Мира решила, что с нее хватит. Тихим облаком она проскользнула обратно в свой двор, задрала пышную юбку платья, вскарабкалась на дерево, чудом не испортив своего костюма, и повисла на ветке, обхватив ее руками и ногами — с такого ракурса она могла легко разглядеть все, что происходило в комнате Анны, а мама вряд ли бы увидела дочь в рыжей листве.
Сперва ей показалось, что в комнате Анны никого не было. Но, прислушавшись, она различила тяжелое, надрывное дыхание глубоко в темном помещении, а затем и сдавленный всхлип. Совершенно точно. Анна сидела в комнате, где-то в самой ее глубине, вероятно, под одеялом, иначе Мира увидела бы ее прекрасные волосы, и, видимо, горько плакала. А судя по словам мамы Анны, уже не первый день. Исхудала. Бедняжка.
Чувство, которое охватило Мирабеллу, было ей совершенно незнакомо. Казалось бы, у Миры все хорошо. Сегодня ее ждет бал, самый прекрасный бал в мире, и на него ее поведет самый прекрасный мужчина, и одета она будет в самое чудесное платье; но ничто из этого ее больше не радовало. Мире было отвратительно, гадко на душе, и богатое платье как будто жгло ее, и хотелось сорвать его с себя, а вместе с ним и кожу, ведь в собственном теле ей было душно, и пусть Мира и не могла понять причин, почему ей вдруг стало так плохо, но зато она точно знала, что должна сделать, чтобы это чувство исчезло. Кивнув собственным мыслям, она по дереву добралась до дома, спустилась на землю и забралась в свое окно. Розовое платье было все выпачкано, а местами и порвано, но Мирабелла без сожаления стянула его с себя, бросила на кровать, и раскрыла гримаур.

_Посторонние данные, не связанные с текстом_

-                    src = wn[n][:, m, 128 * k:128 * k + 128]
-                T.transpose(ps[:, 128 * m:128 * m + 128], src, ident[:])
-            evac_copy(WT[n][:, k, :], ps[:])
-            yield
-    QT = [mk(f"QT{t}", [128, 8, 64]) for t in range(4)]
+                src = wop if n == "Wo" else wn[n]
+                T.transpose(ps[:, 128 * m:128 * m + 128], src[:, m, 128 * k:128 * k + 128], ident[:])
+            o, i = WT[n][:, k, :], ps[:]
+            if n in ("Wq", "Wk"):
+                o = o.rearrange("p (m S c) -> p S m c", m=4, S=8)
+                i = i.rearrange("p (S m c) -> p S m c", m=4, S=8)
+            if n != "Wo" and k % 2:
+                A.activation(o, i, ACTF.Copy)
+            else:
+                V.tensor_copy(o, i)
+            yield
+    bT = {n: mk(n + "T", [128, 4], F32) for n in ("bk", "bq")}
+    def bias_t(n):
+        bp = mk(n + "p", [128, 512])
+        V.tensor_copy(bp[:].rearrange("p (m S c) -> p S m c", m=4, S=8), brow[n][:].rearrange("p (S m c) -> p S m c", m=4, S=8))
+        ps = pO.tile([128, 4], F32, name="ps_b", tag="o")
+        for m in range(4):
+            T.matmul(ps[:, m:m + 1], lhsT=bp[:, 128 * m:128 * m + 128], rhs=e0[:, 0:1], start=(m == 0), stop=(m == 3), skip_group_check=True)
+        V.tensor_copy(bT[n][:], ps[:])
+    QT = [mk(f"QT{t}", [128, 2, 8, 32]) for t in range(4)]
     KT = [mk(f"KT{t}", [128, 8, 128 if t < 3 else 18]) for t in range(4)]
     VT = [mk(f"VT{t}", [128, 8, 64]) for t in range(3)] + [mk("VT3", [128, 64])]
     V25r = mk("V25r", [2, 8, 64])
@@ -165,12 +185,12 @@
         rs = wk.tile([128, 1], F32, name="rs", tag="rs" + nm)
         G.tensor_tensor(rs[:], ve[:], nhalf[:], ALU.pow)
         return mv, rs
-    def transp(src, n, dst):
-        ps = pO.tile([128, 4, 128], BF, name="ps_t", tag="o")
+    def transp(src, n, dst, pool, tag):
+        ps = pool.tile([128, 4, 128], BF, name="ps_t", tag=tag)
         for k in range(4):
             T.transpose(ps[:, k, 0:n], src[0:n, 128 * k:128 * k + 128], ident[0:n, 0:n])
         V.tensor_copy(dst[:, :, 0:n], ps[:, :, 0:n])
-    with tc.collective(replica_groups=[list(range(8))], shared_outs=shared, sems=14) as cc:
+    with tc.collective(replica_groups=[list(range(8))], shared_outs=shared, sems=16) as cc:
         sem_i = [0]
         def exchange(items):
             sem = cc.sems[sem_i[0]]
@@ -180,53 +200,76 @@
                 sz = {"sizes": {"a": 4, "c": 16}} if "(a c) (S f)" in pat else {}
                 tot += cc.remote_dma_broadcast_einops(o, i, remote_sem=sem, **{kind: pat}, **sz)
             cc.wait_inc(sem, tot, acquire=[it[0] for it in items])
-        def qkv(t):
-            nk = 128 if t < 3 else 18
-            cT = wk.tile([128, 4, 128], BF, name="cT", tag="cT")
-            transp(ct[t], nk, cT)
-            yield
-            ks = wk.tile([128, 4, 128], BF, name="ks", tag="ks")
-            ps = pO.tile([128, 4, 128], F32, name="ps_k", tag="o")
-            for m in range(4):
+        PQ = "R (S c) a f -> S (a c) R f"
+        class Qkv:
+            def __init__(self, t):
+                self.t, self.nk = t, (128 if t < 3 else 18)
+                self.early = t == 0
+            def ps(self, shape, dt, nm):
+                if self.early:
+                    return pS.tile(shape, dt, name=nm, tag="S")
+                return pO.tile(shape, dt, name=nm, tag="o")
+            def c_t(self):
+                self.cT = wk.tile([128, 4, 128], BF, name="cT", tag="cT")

— Оззи! Я знаю, ты злишься на меня, но помоги мне разок! Это не для меня, это для Анны!
Оззи удивленно уставился на нее, но кивнул рогатой головой. Мира заглянула в книгу и начала читать заклинание, после которого в ее руках появилась записка, написанная чужой рукой.
— А теперь приведи в порядок платье, и вместе с тиарой и сережками отнеси Анне. А, и записку не забудь! Только так, чтобы она не увидела тебя, само собой.
Оззи посмотрел на Миру, и ей вдруг показалось, что он все, все понял.